Another interviewee, who later emerged as a New Power Party councilor in Miaoli County, candidly revealed his anxiety about their future options. He was highly conscious of his “advantage of being young,” which would “expire” once he turned thirty years in a few years. He claimed not to have a “special proclivity for political cleanliness,” and he would be fine with any political party affiliation as long as it was not the KMT or its allies.9 In short, a political career emerged as a suitable choice because other alternatives were seen as less rewarding. Moreover, the boundaries between the established DPP and other newly formed outfits often were fluid. Young aspirants chose their party affiliation largely for personal reasons, even changed party membership as the need suited them.

The World of Political Positions

Institutional politics covers a wide-ranging array of positions, which include being hired by politicians, appointed by ministerial or local executives, or elected by popular vote. Aides or secretary positions are entry-level jobs that typically do not require specialized skills and, therefore, were attractive options for Taiwanese activists who lacked credentials but were keen to be involved in politics. Several interviewees, for example, revealed that at least ten Sunflower activists were directly involved with Ing-wen’s presidential campaign in 2016. In the new legislature that first sat in February 2016, around a dozen Sunflower activists worked as aides to DPP lawmakers. After the inauguration of the DPP presidency, former student activists also found their way to jobs in the Executive Yuan, the Presidential Office, and the National Security Council, arguably the pinnacle of the state apparatus.
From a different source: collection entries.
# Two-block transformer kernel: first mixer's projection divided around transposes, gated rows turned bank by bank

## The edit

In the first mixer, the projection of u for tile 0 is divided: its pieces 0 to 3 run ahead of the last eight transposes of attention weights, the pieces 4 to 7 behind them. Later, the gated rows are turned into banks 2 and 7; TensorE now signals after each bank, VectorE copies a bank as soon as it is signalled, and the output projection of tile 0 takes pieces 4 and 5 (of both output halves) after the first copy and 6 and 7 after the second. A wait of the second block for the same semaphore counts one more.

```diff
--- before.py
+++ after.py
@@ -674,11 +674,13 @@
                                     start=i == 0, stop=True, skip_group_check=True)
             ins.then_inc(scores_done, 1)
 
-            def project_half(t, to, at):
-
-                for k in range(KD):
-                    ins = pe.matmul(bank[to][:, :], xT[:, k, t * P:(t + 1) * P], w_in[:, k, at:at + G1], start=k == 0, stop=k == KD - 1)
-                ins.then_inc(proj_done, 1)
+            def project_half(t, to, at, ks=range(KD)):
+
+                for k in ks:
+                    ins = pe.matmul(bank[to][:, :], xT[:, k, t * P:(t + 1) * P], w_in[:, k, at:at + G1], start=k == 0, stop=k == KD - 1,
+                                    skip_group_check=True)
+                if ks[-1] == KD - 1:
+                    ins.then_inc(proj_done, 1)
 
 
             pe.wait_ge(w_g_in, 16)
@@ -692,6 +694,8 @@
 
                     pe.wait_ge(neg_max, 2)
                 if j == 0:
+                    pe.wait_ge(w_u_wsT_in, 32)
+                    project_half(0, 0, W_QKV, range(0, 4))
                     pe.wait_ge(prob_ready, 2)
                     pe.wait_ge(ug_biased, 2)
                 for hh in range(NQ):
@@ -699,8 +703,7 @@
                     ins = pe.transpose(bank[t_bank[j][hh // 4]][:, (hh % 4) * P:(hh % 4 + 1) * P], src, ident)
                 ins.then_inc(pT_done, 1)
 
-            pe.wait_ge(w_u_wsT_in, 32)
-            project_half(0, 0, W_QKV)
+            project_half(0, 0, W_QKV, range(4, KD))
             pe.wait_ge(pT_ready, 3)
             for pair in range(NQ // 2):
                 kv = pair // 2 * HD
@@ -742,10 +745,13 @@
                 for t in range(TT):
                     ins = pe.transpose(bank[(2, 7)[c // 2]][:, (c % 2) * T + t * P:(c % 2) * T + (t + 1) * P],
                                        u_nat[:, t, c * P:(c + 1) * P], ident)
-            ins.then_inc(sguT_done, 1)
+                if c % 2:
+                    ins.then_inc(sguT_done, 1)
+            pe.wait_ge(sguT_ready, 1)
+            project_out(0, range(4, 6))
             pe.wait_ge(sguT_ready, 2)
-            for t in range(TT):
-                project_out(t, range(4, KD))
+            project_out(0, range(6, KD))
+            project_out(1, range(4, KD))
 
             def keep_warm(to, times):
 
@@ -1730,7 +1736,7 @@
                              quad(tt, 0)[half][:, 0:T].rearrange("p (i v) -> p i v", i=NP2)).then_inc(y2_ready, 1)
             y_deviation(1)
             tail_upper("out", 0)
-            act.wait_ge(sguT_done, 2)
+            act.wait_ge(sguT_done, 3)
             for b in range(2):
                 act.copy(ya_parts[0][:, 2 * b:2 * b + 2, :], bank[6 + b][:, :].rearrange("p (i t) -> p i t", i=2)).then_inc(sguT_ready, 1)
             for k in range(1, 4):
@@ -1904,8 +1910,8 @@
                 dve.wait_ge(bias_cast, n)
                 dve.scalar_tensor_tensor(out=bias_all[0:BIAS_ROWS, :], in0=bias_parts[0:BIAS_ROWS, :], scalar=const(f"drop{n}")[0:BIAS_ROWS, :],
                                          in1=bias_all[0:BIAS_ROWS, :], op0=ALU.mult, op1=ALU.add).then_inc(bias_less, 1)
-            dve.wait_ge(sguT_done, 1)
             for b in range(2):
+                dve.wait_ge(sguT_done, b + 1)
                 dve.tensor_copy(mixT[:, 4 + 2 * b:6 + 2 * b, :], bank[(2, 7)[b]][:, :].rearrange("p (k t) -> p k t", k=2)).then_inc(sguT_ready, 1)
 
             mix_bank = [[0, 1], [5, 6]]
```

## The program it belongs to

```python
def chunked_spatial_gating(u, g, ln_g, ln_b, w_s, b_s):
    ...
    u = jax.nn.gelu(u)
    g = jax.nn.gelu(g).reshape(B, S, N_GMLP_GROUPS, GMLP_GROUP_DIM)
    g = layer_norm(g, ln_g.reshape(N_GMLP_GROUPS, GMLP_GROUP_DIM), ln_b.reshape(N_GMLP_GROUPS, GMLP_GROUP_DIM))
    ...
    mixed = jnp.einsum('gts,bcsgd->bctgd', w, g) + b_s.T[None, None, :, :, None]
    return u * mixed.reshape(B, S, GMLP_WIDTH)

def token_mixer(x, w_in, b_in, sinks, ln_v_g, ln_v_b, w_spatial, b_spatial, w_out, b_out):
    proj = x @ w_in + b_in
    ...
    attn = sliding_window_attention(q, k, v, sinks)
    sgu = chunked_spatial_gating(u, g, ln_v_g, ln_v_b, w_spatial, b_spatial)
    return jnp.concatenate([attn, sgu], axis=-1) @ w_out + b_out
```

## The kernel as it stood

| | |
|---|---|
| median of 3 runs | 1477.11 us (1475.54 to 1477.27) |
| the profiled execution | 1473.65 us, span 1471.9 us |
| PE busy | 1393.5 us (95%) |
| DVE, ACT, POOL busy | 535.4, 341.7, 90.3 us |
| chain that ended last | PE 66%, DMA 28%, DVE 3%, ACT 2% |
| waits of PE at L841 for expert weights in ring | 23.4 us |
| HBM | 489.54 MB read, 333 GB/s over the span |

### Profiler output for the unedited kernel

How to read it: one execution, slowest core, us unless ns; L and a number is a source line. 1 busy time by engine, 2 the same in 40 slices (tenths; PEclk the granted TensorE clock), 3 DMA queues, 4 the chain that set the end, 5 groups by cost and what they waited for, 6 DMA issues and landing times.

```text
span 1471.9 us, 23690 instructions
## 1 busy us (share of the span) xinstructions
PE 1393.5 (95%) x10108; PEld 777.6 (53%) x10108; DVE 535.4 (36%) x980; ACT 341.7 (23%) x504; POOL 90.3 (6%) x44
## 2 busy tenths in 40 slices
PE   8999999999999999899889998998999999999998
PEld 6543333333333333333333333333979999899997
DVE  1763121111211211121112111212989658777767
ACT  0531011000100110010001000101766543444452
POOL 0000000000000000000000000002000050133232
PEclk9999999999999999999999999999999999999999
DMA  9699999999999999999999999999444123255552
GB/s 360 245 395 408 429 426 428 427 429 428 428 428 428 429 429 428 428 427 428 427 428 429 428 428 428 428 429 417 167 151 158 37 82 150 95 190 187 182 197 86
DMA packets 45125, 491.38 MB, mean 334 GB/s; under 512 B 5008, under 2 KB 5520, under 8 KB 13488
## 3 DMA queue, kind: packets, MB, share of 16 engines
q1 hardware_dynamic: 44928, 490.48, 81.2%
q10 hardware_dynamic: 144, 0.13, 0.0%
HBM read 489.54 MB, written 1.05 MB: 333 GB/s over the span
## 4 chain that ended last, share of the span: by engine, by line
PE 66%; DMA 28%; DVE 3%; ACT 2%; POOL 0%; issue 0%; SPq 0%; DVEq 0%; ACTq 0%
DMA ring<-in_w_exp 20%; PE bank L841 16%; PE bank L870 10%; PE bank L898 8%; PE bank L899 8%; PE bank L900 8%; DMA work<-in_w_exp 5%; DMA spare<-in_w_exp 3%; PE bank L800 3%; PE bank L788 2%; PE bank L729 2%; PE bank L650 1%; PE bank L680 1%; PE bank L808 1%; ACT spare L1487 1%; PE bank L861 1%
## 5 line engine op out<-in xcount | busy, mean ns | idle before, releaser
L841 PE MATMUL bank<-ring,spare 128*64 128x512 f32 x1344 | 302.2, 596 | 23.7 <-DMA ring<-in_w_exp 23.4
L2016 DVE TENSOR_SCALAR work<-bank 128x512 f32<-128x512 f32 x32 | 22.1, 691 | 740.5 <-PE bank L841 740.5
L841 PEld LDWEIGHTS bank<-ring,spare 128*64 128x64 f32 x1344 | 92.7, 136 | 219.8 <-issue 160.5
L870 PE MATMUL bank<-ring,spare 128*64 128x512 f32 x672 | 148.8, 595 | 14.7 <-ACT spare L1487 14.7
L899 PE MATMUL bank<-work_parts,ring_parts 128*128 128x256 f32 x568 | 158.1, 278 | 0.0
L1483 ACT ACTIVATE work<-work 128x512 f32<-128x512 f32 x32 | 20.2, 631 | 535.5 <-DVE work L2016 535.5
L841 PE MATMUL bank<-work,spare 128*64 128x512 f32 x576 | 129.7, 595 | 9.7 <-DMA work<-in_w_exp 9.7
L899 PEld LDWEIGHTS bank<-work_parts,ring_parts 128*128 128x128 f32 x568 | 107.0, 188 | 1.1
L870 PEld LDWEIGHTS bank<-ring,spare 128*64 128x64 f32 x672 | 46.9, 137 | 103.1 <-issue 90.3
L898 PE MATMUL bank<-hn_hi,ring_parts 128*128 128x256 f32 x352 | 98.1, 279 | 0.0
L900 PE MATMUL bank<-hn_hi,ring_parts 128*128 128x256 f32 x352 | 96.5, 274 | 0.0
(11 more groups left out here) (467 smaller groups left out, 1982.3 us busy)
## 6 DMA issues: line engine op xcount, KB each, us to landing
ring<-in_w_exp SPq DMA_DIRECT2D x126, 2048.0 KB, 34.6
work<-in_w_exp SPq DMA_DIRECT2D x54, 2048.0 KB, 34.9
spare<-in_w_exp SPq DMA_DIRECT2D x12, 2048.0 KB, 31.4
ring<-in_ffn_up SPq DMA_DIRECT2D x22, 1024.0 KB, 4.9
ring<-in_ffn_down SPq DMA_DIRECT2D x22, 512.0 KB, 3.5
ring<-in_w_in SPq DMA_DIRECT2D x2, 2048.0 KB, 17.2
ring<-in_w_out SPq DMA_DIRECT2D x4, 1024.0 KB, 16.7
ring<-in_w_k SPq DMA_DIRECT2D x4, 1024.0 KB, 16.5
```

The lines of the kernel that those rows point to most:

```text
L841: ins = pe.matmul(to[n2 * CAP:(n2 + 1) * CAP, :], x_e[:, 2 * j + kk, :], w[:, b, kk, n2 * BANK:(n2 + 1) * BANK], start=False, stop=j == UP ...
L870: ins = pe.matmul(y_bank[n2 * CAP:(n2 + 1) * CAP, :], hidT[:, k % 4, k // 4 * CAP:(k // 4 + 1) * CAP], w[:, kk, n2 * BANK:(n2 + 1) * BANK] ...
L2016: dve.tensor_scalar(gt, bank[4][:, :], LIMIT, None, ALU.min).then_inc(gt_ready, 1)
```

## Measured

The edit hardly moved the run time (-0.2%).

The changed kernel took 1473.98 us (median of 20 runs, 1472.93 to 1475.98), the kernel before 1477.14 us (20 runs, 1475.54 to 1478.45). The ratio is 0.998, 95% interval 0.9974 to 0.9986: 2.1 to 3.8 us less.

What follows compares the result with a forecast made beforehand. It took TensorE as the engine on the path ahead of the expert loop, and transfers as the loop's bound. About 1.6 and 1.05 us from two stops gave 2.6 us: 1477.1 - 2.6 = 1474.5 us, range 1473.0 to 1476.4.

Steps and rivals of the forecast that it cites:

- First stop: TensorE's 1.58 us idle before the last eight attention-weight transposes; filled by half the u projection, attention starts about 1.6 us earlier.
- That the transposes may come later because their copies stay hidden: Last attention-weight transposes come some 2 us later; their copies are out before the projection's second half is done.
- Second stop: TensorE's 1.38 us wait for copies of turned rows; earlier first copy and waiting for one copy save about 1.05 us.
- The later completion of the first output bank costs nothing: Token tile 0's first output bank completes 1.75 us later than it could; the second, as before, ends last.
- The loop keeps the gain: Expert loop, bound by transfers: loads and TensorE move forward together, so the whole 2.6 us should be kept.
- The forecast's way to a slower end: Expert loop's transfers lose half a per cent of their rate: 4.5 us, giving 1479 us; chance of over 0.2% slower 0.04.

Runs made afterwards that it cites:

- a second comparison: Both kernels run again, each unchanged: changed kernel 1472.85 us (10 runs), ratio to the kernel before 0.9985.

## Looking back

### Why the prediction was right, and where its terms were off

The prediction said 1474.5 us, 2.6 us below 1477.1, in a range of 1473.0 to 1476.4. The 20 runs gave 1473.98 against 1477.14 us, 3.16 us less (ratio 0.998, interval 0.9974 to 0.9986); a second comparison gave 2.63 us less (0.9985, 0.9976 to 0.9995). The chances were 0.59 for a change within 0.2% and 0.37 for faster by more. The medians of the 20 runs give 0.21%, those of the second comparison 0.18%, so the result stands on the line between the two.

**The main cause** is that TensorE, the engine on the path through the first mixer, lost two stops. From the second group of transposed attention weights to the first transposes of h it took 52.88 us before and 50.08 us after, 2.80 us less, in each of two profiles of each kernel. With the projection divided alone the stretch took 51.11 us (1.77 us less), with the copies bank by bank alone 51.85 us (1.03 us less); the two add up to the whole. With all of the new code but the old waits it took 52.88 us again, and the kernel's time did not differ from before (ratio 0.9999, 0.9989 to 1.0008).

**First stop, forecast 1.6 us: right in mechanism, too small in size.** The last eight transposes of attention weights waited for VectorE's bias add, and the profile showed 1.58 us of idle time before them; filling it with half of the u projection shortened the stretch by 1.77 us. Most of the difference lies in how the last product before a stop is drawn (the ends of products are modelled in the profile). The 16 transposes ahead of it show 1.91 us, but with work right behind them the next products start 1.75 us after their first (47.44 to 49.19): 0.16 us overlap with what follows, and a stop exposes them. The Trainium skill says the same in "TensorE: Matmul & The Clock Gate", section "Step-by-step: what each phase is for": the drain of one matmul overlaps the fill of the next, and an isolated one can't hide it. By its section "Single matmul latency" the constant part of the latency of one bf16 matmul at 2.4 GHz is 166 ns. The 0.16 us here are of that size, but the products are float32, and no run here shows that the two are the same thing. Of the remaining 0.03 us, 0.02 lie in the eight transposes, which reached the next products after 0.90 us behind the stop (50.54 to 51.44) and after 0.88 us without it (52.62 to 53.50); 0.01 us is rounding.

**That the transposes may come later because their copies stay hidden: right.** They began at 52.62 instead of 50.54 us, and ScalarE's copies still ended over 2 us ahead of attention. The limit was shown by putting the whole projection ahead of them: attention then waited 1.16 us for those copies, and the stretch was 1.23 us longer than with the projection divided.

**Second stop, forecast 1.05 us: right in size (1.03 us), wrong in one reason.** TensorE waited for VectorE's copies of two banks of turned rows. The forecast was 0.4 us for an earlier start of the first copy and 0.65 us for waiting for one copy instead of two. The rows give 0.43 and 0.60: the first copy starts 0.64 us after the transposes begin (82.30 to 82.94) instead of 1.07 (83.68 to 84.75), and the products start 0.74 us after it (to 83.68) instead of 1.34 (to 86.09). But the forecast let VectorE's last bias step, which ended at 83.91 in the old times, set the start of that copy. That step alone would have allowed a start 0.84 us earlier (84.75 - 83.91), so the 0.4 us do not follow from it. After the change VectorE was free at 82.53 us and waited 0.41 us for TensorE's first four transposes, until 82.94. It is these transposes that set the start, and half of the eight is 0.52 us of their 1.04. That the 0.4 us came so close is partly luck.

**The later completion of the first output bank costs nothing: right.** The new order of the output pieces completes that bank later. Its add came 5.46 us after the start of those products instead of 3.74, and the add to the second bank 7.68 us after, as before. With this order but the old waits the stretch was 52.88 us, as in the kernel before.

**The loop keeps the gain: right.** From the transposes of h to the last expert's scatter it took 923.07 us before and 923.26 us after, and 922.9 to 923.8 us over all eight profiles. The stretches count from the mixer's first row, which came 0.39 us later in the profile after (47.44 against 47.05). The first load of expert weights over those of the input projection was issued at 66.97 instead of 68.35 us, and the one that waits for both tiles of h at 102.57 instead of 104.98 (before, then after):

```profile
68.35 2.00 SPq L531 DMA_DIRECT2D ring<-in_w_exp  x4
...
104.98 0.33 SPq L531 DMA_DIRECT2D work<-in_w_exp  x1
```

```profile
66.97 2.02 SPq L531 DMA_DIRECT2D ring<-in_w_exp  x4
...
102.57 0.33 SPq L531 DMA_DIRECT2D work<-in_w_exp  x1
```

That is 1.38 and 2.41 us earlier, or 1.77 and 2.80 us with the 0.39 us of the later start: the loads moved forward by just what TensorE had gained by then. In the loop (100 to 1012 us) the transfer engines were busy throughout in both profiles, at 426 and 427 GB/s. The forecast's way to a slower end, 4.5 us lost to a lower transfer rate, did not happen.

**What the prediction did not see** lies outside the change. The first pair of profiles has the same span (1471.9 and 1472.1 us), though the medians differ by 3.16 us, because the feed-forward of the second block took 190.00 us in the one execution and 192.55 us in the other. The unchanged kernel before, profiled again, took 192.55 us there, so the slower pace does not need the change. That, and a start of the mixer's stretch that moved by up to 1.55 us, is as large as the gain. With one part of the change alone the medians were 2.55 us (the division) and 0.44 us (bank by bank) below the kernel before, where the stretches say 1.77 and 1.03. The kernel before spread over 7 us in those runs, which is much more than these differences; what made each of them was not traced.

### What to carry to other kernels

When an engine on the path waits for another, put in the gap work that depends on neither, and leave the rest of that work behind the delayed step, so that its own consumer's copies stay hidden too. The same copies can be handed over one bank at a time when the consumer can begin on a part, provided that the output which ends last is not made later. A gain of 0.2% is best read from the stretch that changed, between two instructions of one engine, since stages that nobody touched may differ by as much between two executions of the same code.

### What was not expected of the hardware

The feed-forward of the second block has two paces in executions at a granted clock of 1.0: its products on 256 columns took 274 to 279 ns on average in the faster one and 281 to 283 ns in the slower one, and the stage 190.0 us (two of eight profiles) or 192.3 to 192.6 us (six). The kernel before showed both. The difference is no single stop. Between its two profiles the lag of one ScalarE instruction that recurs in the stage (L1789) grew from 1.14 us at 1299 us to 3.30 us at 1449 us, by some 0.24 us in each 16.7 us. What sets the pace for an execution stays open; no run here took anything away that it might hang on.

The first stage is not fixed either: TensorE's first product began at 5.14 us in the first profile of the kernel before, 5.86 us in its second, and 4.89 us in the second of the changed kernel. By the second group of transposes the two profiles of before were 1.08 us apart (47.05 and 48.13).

Although secretary positions are the most readily available option for former protest movement participants looking to enter institutional politics, appointed jobs with decisionmaking power were hard to come by because most Sunflower activists were too young (mid-20s to mid-30s in 2016) to have the necessary professional credentials. The few exceptions included two young activists who became the department heads in the DPP’s national headquarters before launching their electoral campaigns, as well as one activist who briefly served as the director of the Changhua County Cultural Affairs Bureau.

Sunflower activists who entered party politics often described themselves as “political workers,” and they have been willing to share the firsthand experiences of their new careers.10 Nevertheless, there was a clear hierarchy of desired political positions, with elected public offices at the top of their revealed preferences. Similar to the cultural penchant for entrepreneurship in the world of small business, many activists interviewed for this study saw elected positions as truly working for themselves—a status marker for bona fide politicians—whereas secretarial jobs meant only a temporary stint working under supervisors.
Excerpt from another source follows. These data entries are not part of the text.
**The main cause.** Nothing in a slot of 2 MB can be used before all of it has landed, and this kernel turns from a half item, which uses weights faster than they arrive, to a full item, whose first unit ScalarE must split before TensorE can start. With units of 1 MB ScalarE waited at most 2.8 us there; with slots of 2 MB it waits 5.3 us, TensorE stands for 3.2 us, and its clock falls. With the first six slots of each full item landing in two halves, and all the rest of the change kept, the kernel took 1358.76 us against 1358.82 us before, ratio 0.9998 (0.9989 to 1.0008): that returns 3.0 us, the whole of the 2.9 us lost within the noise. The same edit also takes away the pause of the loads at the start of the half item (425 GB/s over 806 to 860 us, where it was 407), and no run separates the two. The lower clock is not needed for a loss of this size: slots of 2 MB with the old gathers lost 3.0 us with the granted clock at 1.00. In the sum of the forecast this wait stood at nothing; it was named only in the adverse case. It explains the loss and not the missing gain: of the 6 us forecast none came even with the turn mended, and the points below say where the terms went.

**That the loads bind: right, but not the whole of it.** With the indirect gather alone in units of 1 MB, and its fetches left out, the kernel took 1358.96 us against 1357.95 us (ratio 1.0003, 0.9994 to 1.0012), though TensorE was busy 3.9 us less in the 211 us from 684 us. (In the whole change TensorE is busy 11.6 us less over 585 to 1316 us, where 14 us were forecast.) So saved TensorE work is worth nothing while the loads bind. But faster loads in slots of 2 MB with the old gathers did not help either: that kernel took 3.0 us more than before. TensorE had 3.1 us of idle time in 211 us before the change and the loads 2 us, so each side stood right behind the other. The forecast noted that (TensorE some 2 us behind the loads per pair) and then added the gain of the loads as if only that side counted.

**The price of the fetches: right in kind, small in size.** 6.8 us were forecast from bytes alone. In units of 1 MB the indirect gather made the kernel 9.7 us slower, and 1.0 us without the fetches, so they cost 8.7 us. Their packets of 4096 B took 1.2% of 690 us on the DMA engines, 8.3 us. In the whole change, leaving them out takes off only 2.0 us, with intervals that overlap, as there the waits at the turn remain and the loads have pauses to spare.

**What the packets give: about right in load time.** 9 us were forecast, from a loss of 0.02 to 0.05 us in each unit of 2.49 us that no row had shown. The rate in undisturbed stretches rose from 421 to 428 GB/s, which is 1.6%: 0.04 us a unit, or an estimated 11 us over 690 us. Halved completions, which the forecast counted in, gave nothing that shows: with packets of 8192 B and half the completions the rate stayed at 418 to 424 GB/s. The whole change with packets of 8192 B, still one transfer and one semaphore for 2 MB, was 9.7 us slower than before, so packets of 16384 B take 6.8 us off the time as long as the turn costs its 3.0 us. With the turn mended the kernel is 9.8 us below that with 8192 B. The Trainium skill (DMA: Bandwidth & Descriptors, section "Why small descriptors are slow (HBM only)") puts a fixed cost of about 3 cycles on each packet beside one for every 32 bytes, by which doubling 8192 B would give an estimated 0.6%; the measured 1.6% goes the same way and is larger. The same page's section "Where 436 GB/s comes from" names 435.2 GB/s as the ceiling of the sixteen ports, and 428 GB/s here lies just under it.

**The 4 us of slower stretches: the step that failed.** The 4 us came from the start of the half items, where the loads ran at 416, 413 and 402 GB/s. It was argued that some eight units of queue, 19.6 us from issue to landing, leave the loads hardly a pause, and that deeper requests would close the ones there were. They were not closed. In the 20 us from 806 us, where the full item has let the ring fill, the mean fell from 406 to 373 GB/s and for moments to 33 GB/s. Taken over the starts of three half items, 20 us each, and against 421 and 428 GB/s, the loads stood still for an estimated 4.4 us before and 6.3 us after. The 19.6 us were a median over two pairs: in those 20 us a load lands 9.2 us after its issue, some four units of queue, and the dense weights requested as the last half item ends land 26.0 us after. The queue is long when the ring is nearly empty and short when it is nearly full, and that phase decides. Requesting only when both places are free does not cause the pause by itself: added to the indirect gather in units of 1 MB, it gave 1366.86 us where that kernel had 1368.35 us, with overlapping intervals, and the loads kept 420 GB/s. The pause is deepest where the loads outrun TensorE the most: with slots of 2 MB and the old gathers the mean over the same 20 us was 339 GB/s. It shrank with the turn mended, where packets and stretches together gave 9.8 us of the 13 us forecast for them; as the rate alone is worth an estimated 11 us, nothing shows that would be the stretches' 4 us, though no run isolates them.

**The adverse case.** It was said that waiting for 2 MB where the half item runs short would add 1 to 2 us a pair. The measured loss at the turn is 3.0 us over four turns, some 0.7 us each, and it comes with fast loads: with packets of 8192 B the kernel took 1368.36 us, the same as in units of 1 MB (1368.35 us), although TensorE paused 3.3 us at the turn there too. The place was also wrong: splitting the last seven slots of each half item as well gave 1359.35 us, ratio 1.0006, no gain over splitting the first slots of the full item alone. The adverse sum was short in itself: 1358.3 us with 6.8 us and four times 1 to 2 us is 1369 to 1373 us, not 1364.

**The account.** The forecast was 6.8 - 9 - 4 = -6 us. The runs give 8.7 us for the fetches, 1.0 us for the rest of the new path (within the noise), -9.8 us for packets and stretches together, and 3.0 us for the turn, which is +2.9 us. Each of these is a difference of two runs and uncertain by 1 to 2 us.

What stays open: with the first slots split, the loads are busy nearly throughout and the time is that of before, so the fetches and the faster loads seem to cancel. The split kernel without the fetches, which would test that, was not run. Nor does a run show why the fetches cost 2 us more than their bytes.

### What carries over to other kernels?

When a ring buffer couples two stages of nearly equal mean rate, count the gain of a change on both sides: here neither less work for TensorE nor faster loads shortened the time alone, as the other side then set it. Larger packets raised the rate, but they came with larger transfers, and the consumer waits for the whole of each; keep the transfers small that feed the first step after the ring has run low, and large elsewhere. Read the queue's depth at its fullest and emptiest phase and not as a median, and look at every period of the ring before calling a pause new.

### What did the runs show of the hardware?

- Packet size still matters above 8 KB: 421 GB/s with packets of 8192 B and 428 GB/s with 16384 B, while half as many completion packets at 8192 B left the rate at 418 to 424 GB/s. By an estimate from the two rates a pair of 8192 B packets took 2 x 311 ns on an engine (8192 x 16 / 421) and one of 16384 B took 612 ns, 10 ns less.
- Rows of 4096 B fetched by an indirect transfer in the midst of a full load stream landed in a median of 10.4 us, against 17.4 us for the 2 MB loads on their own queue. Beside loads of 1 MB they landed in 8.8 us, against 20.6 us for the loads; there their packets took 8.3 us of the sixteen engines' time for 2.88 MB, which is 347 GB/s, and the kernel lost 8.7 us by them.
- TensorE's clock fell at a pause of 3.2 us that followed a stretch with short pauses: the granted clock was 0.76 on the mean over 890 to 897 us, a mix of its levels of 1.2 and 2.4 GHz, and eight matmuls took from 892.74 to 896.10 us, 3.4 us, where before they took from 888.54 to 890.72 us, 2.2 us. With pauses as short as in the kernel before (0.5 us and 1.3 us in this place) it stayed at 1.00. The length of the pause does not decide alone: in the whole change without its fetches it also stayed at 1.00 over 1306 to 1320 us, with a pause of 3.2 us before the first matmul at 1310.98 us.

The road to elections differed between those who joined the DPP and those who joined newer or smaller parties, such as the Green Party Taiwan, New Power Party, and Social Democratic Party. As an established political party, the DPP relies on competitive primaries to select nominees, which created formidable challenges to young contenders who lacked existing family or factional ties to the DPP. Even though some DPP elites might have been interested in grooming the party’s future leaders, there was another hurdle. The scions of the DPP’s elder politicians (the so-called second-generation Greens) had come of age, and they became primary rivals for the Sunflower activists because they could compete equally on the grounds of being young and reformist. If Sunflower activists were able to secure the party nomination, however, they generally managed to win votes from DPP supporters. The DPP did not field any candidates related to the Sunflower Movement in the 2014 local election and the 2016 legislative election. In 2018, however, four Sunflower activists successfully received DPP nominations by defeating second-generation Greens in their primaries, and they later won their elections to become local councilors for the first time.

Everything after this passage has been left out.